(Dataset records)
-------------------------

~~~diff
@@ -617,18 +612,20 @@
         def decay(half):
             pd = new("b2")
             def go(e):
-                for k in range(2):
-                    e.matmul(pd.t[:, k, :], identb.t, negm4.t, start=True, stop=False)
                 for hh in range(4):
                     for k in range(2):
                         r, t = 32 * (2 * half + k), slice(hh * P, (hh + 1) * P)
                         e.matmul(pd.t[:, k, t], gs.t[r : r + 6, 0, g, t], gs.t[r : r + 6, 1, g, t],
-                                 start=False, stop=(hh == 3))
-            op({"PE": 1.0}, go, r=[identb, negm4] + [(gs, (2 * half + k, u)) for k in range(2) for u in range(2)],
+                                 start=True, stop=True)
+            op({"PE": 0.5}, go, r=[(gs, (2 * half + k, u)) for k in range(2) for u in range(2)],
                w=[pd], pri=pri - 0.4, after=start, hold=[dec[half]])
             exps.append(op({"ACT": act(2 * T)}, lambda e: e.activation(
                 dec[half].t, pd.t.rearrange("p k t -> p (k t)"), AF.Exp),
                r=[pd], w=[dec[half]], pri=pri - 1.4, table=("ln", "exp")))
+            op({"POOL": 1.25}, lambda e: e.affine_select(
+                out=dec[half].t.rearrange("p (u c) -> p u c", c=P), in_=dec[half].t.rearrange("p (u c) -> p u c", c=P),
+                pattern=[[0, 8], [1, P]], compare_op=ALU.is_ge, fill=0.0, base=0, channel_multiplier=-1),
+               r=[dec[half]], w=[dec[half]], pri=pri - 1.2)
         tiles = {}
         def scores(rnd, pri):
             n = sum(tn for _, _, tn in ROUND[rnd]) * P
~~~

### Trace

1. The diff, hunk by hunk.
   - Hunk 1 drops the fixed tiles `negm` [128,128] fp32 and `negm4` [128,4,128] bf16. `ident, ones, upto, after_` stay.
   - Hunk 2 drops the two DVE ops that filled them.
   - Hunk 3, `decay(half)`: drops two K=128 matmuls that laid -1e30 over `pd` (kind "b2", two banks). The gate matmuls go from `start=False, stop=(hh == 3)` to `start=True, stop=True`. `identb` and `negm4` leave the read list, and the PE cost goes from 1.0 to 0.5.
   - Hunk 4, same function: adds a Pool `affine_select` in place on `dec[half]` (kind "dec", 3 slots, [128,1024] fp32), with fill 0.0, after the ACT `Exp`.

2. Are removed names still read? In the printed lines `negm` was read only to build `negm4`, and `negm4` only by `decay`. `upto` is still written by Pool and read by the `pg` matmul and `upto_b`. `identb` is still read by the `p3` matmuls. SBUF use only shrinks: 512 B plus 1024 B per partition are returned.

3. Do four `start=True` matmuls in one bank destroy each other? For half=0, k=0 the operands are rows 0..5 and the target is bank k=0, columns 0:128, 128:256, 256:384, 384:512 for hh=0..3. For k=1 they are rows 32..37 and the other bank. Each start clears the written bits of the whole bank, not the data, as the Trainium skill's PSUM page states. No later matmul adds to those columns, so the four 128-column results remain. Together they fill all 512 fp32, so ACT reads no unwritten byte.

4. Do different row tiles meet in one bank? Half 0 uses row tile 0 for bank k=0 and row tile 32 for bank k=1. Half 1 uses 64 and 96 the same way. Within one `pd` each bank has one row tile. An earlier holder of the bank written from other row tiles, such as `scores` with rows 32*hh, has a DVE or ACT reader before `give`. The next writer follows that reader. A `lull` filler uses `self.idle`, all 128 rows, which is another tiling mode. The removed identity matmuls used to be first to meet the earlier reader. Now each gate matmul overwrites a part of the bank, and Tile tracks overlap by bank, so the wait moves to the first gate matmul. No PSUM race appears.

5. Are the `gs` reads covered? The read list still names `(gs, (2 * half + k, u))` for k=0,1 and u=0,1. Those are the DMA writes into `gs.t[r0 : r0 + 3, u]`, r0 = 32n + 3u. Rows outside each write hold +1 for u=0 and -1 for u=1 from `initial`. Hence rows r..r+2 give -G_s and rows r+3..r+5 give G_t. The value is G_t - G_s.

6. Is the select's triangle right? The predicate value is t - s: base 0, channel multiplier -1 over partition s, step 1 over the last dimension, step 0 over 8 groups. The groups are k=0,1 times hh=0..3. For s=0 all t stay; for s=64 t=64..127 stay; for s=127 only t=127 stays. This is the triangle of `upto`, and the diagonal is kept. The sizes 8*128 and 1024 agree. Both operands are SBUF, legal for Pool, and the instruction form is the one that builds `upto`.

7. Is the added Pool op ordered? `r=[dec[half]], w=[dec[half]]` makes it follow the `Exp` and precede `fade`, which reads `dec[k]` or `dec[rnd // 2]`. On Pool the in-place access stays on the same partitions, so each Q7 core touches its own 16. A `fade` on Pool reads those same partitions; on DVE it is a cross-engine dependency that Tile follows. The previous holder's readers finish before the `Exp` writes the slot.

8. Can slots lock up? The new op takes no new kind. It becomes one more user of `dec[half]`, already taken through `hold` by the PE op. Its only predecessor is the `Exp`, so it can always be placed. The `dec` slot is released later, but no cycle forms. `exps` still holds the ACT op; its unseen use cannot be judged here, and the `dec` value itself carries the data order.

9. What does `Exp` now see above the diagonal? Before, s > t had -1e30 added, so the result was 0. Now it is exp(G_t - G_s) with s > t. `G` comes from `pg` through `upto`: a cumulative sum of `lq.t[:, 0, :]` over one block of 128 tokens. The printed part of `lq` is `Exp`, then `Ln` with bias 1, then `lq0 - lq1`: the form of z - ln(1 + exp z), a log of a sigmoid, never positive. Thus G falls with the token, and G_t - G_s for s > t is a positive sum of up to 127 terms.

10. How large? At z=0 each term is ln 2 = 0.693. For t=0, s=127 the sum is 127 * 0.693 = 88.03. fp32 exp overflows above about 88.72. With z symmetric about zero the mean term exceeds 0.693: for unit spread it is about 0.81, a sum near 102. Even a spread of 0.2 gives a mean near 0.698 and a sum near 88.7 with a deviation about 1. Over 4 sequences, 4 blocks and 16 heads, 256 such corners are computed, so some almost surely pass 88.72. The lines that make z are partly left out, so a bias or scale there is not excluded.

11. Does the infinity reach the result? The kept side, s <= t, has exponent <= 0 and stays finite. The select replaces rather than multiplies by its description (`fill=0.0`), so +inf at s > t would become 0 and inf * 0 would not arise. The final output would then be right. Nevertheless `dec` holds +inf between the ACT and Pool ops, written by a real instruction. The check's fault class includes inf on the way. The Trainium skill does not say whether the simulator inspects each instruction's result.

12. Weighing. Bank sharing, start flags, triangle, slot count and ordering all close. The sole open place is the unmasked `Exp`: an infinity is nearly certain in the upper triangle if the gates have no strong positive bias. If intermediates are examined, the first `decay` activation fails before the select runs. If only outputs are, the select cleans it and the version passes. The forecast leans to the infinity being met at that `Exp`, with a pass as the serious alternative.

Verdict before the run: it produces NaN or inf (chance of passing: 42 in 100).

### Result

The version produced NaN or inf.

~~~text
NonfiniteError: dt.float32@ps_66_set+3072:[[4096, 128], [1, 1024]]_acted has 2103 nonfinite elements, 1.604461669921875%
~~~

-------------------------

§ **WHAT THIS TASK INVOLVES**
Retyping every line above exactly is all that is needed.

§ **THE ANSWER**
~~~diff
@@ -617,18 +612,20 @@
         def decay(half):
             pd = new("b2")
             def go(e):
-                for k in range(2):
-                    e.matmul(pd.t[:, k, :], identb.t, negm4.t, start=True, stop=False)
                 for hh in range(4):
                     for k in range(2):
                         r, t = 32 * (2 * half + k), slice(hh * P, (hh + 1) * P)
                         e.matmul(pd.t[:, k, t], gs.t[r : r + 6, 0, g, t], gs.t[r : r + 6, 1, g, t],
-                                 start=False, stop=(hh == 3))
-            op({"PE": 1.0}, go, r=[identb, negm4] + [(gs, (2 * half + k, u)) for k in range(2) for u in range(2)],
+                                 start=True, stop=True)
+            op({"PE": 0.5}, go, r=[(gs, (2 * half + k, u)) for k in range(2) for u in range(2)],
                w=[pd], pri=pri - 0.4, after=start, hold=[dec[half]])
             exps.append(op({"ACT": act(2 * T)}, lambda e: e.activation(
                 dec[half].t, pd.t.rearrange("p k t -> p (k t)"), AF.Exp),
                r=[pd], w=[dec[half]], pri=pri - 1.4, table=("ln", "exp")))
+            op({"POOL": 1.25}, lambda e: e.affine_select(
+                out=dec[half].t.rearrange("p (u c) -> p u c", c=P), in_=dec[half].t.rearrange("p (u c) -> p u c", c=P),
+                pattern=[[0, 8], [1, P]], compare_op=ALU.is_ge, fill=0.0, base=0, channel_multiplier=-1),
+               r=[dec[half]], w=[dec[half]], pri=pri - 1.2)
         tiles = {}
         def scores(rnd, pri):
             n = sum(tn for _, _, tn in ROUND[rnd]) * P
~~~

### Trace

1. The diff, hunk by hunk.
   - Hunk 1 drops the fixed tiles `negm` [128,128] fp32 and `negm4` [128,4,128] bf16. `ident, ones, upto, after_` stay.
   - Hunk 2 drops the two DVE ops that filled them.
   - Hunk 3, `decay(half)`: drops two K=128 matmuls that laid -1e30 over `pd` (kind "b2", two banks). The gate matmuls go from `start=False, stop=(hh == 3)` to `start=True, stop=True`. `identb` and `negm4` leave the read list, and the PE cost goes from 1.0 to 0.5.
   - Hunk 4, same function: adds a Pool `affine_select` in place on `dec[half]` (kind "dec", 3 slots, [128,1024] fp32), with fill 0.0, after the ACT `Exp`.

2. Are removed names still read? In the printed lines `negm` was read only to build `negm4`, and `negm4` only by `decay`. `upto` is still written by Pool and read by the `pg` matmul and `upto_b`. `identb` is still read by the `p3` matmuls. SBUF use only shrinks: 512 B plus 1024 B per partition are returned.

3. Do four `start=True` matmuls in one bank destroy each other? For half=0, k=0 the operands are rows 0..5 and the target is bank k=0, columns 0:128, 128:256, 256:384, 384:512 for hh=0..3. For k=1 they are rows 32..37 and the other bank. Each start clears the written bits of the whole bank, not the data, as the Trainium skill's PSUM page states. No later matmul adds to those columns, so the four 128-column results remain. Together they fill all 512 fp32, so ACT reads no unwritten byte.

4. Do different row tiles meet in one bank? Half 0 uses row tile 0 for bank k=0 and row tile 32 for bank k=1. Half 1 uses 64 and 96 the same way. Within one `pd` each bank has one row tile. An earlier holder of the bank written from other row tiles, such as `scores` with rows 32*hh, has a DVE or ACT reader before `give`. The next writer follows that reader. A `lull` filler uses `self.idle`, all 128 rows, which is another tiling mode. The removed identity matmuls used to be first to meet the earlier reader. Now each gate matmul overwrites a part of the bank, and Tile tracks overlap by bank, so the wait moves to the first gate matmul. No PSUM race appears.

5. Are the `gs` reads covered? The read list still names `(gs, (2 * half + k, u))` for k=0,1 and u=0,1. Those are the DMA writes into `gs.t[r0 : r0 + 3, u]`, r0 = 32n + 3u. Rows outside each write hold +1 for u=0 and -1 for u=1 from `initial`. Hence rows r..r+2 give -G_s and rows r+3..r+5 give G_t. The value is G_t - G_s.

6. Is the select's triangle right? The predicate value is t - s: base 0, channel multiplier -1 over partition s, step 1 over the last dimension, step 0 over 8 groups. The groups are k=0,1 times hh=0..3. For s=0 all t stay; for s=64 t=64..127 stay; for s=127 only t=127 stays. This is the triangle of `upto`, and the diagonal is kept. The sizes 8*128 and 1024 agree. Both operands are SBUF, legal for Pool, and the instruction form is the one that builds `upto`.

7. Is the added Pool op ordered? `r=[dec[half]], w=[dec[half]]` makes it follow the `Exp` and precede `fade`, which reads `dec[k]` or `dec[rnd // 2]`. On Pool the in-place access stays on the same partitions, so each Q7 core touches its own 16. A `fade` on Pool reads those same partitions; on DVE it is a cross-engine dependency that Tile follows. The previous holder's readers finish before the `Exp` writes the slot.

8. Can slots lock up? The new op takes no new kind. It becomes one more user of `dec[half]`, already taken through `hold` by the PE op. Its only predecessor is the `Exp`, so it can always be placed. The `dec` slot is released later, but no cycle forms. `exps` still holds the ACT op; its unseen use cannot be judged here, and the `dec` value itself carries the data order.

9. What does `Exp` now see above the diagonal? Before, s > t had -1e30 added, so the result was 0. Now it is exp(G_t - G_s) with s > t. `G` comes from `pg` through `upto`: a cumulative sum of `lq.t[:, 0, :]` over one block of 128 tokens. The printed part of `lq` is `Exp`, then `Ln` with bias 1, then `lq0 - lq1`: the form of z - ln(1 + exp z), a log of a sigmoid, never positive. Thus G falls with the token, and G_t - G_s for s > t is a positive sum of up to 127 terms.

10. How large? At z=0 each term is ln 2 = 0.693. For t=0, s=127 the sum is 127 * 0.693 = 88.03. fp32 exp overflows above about 88.72. With z symmetric about zero the mean term exceeds 0.693: for unit spread it is about 0.81, a sum near 102. Even a spread of 0.2 gives a mean near 0.698 and a sum near 88.7 with a deviation about 1. Over 4 sequences, 4 blocks and 16 heads, 256 such corners are computed, so some almost surely pass 88.72. The lines that make z are partly left out, so a bias or scale there is not excluded.

11. Does the infinity reach the result? The kept side, s <= t, has exponent <= 0 and stays finite. The select replaces rather than multiplies by its description (`fill=0.0`), so +inf at s > t would become 0 and inf * 0 would not arise. The final output would then be right. Nevertheless `dec` holds +inf between the ACT and Pool ops, written by a real instruction. The check's fault class includes inf on the way. The Trainium skill does not say whether the simulator inspects each instruction's result.

12. Weighing. Bank sharing, start flags, triangle, slot count and ordering all close. The sole open place is the unmasked `Exp`: an infinity is nearly certain in the upper triangle if the gates have no strong positive bias. If intermediates are examined, the first `decay` activation fails before the select runs. If only outputs are, the select cleans it and the version passes. The forecast leans to the infinity being met at that `Exp`, with a pass as the serious alternative.

Verdict before the run: it produces NaN or inf (chance of passing: 42 in 100).

### Result

The version produced NaN or inf.

~~~text
NonfiniteError: dt.float32@ps_66_set+3072:[[4096, 128], [1, 1024]]_acted has 2103 nonfinite elements, 1.604461669921875%
~~~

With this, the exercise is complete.